It's very rare for good news to come out of a hearing on the New Jersey state budget, but that's what happened Thursday when the state's labor commissioner testified before the Senate Budget Committee.

NJ Labor Commissioner Hal Wirths in Liberty State Park (Townsquare Media)

Unfortunately for Gov. Chris Christie's administration, that came at about the same time the United States Bureau of Labor Statistics delivered bad news for the Garden State.

The good news involved the solvency of the state Unemployment Trust Fund.

"Major reforms, particularly the anti-fraud efforts my department has undertaken under the Christie Administration to maintain the fund's integrity, has saved more than $800 million from being diverted from the fund," said Hal Wirths, commissioner of the state Department of Labor and Workforce Development.

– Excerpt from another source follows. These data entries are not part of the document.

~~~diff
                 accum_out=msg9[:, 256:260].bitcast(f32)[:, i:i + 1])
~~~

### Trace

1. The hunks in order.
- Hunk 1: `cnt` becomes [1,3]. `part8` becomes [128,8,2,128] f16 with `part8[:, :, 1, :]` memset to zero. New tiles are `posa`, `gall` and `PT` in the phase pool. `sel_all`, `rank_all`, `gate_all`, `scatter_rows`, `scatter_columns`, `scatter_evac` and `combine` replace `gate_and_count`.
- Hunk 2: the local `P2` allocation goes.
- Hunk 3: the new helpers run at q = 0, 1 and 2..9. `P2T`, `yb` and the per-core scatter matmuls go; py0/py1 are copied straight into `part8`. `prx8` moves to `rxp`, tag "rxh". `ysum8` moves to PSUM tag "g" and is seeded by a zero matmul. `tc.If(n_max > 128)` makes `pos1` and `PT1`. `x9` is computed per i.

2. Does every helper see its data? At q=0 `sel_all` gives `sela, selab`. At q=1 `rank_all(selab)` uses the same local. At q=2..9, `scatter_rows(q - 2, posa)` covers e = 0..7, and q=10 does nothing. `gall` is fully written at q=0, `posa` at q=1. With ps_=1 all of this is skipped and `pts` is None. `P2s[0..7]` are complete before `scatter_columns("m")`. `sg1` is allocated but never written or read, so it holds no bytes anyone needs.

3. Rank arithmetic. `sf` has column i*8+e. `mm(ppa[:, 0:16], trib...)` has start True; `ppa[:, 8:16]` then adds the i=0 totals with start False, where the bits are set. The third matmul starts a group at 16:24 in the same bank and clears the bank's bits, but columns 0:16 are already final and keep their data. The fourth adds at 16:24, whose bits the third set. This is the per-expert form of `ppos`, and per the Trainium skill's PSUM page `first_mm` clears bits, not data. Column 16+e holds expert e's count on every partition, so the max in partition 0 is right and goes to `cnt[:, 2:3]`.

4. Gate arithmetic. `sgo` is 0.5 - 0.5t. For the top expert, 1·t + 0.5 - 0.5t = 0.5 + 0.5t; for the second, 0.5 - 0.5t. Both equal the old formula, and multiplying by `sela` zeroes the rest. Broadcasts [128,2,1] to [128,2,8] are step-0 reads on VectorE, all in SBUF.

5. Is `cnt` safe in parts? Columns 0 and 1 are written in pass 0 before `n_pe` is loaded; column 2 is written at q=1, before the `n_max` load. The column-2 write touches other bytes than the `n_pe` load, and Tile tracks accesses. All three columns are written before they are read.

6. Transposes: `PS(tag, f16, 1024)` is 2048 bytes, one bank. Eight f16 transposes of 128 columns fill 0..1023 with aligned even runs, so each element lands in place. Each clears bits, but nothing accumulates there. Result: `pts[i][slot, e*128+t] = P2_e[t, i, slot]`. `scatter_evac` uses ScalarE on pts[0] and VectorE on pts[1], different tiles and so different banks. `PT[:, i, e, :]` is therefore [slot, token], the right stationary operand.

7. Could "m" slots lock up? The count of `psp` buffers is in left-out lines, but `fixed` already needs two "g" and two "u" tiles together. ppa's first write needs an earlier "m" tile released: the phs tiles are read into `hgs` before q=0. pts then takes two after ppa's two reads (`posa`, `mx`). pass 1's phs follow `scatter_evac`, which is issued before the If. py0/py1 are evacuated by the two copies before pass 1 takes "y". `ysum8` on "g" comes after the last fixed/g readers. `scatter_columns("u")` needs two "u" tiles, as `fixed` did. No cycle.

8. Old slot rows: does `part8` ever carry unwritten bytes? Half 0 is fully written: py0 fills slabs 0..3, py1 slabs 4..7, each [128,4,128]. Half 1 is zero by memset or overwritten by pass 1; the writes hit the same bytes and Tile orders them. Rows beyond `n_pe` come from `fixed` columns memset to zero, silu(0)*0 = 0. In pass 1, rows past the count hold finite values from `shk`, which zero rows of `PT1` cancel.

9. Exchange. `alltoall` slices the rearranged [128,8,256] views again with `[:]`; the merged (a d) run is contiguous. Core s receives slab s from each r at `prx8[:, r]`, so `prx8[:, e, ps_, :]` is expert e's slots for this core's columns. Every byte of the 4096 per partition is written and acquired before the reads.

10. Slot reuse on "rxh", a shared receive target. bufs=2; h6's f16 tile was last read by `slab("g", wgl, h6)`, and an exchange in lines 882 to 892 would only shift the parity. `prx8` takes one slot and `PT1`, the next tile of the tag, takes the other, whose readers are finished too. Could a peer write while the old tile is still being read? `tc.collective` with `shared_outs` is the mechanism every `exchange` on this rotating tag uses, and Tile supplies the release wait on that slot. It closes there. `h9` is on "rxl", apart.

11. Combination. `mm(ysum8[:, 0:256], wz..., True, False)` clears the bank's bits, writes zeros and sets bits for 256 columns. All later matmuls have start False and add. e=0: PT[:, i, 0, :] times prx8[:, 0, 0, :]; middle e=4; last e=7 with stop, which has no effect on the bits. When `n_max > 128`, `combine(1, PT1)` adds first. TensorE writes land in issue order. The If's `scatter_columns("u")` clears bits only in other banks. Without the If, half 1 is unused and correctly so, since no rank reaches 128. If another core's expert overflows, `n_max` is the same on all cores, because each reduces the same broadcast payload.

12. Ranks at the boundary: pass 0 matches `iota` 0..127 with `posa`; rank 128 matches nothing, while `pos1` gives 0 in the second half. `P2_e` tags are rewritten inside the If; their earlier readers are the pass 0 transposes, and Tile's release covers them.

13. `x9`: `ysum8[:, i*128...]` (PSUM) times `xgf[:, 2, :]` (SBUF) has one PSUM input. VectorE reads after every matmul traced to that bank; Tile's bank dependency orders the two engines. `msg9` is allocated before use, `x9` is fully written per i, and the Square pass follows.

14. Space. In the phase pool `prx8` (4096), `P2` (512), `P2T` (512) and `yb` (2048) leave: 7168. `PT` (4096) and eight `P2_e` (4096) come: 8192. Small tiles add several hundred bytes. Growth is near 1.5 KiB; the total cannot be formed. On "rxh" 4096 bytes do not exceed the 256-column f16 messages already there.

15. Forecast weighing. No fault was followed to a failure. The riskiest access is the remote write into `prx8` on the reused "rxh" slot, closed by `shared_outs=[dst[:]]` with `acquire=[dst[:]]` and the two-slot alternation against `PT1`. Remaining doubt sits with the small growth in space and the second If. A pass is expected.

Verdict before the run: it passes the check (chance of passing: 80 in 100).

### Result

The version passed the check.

Roughly $216 million in taxpayer dollars, Wirths said, has been saved since July 2010, when New Jersey toughened restrictions on state residents collecting unemployment benefits after being fired for misconduct.

"Much more, $592 million, has been saved since March 2011 through anti-fraud programs my department put into motion and continues to expand," Wirths said.

According to Wirths, the unemployment fund was created to help residents through hard times and should never be an easy target for fraudsters -- the majority of whom are people trying to keep getting benefits even after they've gotten a new job.

The negative news from BLS revealed the state's unemployment rate inched up to 6.5 percent last month, one full percentage point higher than the national average for March.

BLS figures for March included:

  • Trade, transportation and utilities lost 4,600 jobs;
  • Professional and business services lost 3,000 jobs;
  • Construction lost 2,300 jobs.

There was a bright spot for New Jersey in the BLS statistics: Manufacturing added 2,800 jobs last month.